* _Directions for this task_
From the entries below, please output exactly the lines starting at the one containing "## Change 1, to the kernel above" and ending at the one containing "The first place", both included.
[[ Given entries, beginning ]]
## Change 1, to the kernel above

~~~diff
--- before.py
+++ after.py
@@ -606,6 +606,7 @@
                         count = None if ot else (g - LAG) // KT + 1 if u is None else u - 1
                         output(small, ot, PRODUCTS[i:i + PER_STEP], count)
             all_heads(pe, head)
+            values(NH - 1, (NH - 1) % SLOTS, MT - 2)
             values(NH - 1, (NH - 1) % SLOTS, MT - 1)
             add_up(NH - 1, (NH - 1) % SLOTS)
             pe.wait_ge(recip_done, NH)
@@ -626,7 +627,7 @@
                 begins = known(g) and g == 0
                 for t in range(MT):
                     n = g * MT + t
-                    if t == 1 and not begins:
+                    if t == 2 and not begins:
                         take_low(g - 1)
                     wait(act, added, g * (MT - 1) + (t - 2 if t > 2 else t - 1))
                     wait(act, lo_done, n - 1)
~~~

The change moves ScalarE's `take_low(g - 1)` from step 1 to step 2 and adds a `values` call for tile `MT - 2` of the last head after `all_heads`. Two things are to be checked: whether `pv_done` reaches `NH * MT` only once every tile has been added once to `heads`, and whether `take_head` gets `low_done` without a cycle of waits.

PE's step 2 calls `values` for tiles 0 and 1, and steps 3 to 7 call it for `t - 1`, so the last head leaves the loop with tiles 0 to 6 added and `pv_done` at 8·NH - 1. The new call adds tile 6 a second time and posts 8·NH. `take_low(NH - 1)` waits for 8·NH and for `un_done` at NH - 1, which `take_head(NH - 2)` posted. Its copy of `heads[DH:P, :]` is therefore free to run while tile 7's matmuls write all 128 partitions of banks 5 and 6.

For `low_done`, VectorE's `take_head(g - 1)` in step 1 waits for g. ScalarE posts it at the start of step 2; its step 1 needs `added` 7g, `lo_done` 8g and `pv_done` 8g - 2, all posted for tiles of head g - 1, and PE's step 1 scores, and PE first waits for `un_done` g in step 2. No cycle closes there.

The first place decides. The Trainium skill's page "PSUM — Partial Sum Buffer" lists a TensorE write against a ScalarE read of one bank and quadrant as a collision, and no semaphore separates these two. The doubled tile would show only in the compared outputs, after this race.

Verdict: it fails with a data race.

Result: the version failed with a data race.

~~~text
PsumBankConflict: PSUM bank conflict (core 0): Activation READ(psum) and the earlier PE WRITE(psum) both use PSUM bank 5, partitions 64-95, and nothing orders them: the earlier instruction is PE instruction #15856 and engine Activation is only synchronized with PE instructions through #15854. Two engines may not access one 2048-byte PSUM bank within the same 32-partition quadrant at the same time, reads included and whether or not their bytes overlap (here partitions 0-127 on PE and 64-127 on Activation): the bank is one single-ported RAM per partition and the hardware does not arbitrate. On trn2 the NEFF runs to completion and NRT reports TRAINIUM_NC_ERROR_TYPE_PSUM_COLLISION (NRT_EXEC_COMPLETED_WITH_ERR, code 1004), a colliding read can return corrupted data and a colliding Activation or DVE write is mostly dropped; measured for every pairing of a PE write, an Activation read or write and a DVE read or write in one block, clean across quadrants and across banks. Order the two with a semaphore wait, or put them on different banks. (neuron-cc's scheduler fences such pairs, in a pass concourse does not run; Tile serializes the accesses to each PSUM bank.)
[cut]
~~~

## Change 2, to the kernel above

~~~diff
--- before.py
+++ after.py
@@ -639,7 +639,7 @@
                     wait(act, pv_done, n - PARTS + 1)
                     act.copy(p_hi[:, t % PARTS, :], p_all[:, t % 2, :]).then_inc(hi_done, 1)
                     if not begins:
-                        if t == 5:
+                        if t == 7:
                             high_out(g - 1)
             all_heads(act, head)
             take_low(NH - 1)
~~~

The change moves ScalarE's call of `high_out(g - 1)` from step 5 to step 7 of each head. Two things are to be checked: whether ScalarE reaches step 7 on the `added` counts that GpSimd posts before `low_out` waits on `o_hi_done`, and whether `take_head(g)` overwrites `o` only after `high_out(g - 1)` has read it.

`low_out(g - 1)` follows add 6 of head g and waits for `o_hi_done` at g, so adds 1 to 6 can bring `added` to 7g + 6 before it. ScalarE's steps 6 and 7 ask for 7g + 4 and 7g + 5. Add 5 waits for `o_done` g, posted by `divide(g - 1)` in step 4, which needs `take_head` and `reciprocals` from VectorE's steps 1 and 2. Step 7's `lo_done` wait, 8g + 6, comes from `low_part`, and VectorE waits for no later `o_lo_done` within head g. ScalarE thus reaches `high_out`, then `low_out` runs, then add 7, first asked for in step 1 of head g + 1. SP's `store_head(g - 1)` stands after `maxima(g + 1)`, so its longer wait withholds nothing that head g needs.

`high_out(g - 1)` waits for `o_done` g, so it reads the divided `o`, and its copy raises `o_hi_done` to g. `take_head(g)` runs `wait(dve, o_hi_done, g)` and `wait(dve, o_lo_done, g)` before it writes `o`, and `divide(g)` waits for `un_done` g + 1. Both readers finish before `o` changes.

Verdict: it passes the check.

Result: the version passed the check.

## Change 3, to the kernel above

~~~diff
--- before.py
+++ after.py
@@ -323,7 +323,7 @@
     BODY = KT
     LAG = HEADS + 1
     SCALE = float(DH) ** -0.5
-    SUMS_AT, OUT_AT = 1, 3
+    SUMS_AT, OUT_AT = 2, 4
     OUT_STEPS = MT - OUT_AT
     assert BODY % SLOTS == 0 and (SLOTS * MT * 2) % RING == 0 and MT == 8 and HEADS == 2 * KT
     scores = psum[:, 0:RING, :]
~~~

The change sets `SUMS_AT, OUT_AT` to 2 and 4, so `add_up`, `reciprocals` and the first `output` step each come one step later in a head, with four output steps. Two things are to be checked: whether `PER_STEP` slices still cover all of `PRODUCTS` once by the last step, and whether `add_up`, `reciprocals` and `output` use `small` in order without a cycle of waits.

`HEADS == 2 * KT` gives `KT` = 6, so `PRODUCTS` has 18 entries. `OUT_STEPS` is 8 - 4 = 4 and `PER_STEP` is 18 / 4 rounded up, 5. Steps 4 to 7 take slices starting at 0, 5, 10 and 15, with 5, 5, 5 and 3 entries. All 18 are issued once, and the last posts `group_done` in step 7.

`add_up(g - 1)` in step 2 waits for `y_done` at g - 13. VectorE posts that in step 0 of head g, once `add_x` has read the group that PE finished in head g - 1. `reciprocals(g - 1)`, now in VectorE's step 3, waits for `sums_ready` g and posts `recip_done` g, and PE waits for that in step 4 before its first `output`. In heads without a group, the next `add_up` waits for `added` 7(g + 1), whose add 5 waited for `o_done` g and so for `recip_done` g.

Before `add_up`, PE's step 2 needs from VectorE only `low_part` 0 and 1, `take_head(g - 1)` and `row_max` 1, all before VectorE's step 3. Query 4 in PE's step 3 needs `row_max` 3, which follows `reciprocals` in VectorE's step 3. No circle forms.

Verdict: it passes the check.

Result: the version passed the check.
[[ Given entries, end ]]
[[ Given entries, beginning ]]
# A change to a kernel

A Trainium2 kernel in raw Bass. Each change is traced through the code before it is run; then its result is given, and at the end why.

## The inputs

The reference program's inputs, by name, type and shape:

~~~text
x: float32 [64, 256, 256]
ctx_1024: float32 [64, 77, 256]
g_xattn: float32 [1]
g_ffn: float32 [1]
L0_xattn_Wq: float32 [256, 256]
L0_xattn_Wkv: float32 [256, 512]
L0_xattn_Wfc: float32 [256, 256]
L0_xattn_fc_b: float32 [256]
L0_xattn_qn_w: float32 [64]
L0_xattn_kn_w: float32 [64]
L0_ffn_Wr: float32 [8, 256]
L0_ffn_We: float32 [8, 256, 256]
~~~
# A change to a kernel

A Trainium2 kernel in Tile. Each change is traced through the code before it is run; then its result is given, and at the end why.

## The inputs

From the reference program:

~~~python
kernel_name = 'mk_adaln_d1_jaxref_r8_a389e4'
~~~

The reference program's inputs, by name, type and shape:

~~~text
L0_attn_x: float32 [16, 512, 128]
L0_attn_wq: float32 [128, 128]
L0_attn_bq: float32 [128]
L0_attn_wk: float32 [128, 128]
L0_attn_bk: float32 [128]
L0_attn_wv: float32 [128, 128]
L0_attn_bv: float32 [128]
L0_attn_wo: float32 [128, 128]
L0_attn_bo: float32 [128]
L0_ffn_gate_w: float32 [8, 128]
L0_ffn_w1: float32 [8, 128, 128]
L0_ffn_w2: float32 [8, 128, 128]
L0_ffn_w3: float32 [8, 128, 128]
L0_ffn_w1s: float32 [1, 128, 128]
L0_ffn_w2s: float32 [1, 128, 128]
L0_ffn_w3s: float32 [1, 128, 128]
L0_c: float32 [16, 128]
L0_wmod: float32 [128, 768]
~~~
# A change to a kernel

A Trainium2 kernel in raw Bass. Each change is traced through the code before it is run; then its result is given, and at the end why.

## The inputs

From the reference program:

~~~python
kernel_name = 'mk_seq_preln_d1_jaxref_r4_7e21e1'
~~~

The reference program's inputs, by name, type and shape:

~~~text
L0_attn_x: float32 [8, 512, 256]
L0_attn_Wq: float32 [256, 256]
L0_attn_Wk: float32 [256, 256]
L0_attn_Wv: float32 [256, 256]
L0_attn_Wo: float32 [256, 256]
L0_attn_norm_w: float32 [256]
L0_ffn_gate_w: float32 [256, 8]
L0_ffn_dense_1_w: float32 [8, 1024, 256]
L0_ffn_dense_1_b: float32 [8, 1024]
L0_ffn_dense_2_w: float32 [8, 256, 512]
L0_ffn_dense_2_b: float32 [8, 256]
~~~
[[ Given entries, end ]]
* _Task solution_
## Change 1, to the kernel above

~~~diff
--- before.py
+++ after.py
@@ -606,6 +606,7 @@
                         count = None if ot else (g - LAG) // KT + 1 if u is None else u - 1
                         output(small, ot, PRODUCTS[i:i + PER_STEP], count)
             all_heads(pe, head)
+            values(NH - 1, (NH - 1) % SLOTS, MT - 2)
             values(NH - 1, (NH - 1) % SLOTS, MT - 1)
             add_up(NH - 1, (NH - 1) % SLOTS)
             pe.wait_ge(recip_done, NH)
@@ -626,7 +627,7 @@
                 begins = known(g) and g == 0
                 for t in range(MT):
                     n = g * MT + t
-                    if t == 1 and not begins:
+                    if t == 2 and not begins:
                         take_low(g - 1)
                     wait(act, added, g * (MT - 1) + (t - 2 if t > 2 else t - 1))
                     wait(act, lo_done, n - 1)
~~~

The change moves ScalarE's `take_low(g - 1)` from step 1 to step 2 and adds a `values` call for tile `MT - 2` of the last head after `all_heads`. Two things are to be checked: whether `pv_done` reaches `NH * MT` only once every tile has been added once to `heads`, and whether `take_head` gets `low_done` without a cycle of waits.

PE's step 2 calls `values` for tiles 0 and 1, and steps 3 to 7 call it for `t - 1`, so the last head leaves the loop with tiles 0 to 6 added and `pv_done` at 8·NH - 1. The new call adds tile 6 a second time and posts 8·NH. `take_low(NH - 1)` waits for 8·NH and for `un_done` at NH - 1, which `take_head(NH - 2)` posted. Its copy of `heads[DH:P, :]` is therefore free to run while tile 7's matmuls write all 128 partitions of banks 5 and 6.

For `low_done`, VectorE's `take_head(g - 1)` in step 1 waits for g. ScalarE posts it at the start of step 2; its step 1 needs `added` 7g, `lo_done` 8g and `pv_done` 8g - 2, all posted for tiles of head g - 1, and PE's step 1 scores, and PE first waits for `un_done` g in step 2. No cycle closes there.

The first place decides. The Trainium skill's page "PSUM — Partial Sum Buffer" lists a TensorE write against a ScalarE read of one bank and quadrant as a collision, and no semaphore separates these two. The doubled tile would show only in the compared outputs, after this race.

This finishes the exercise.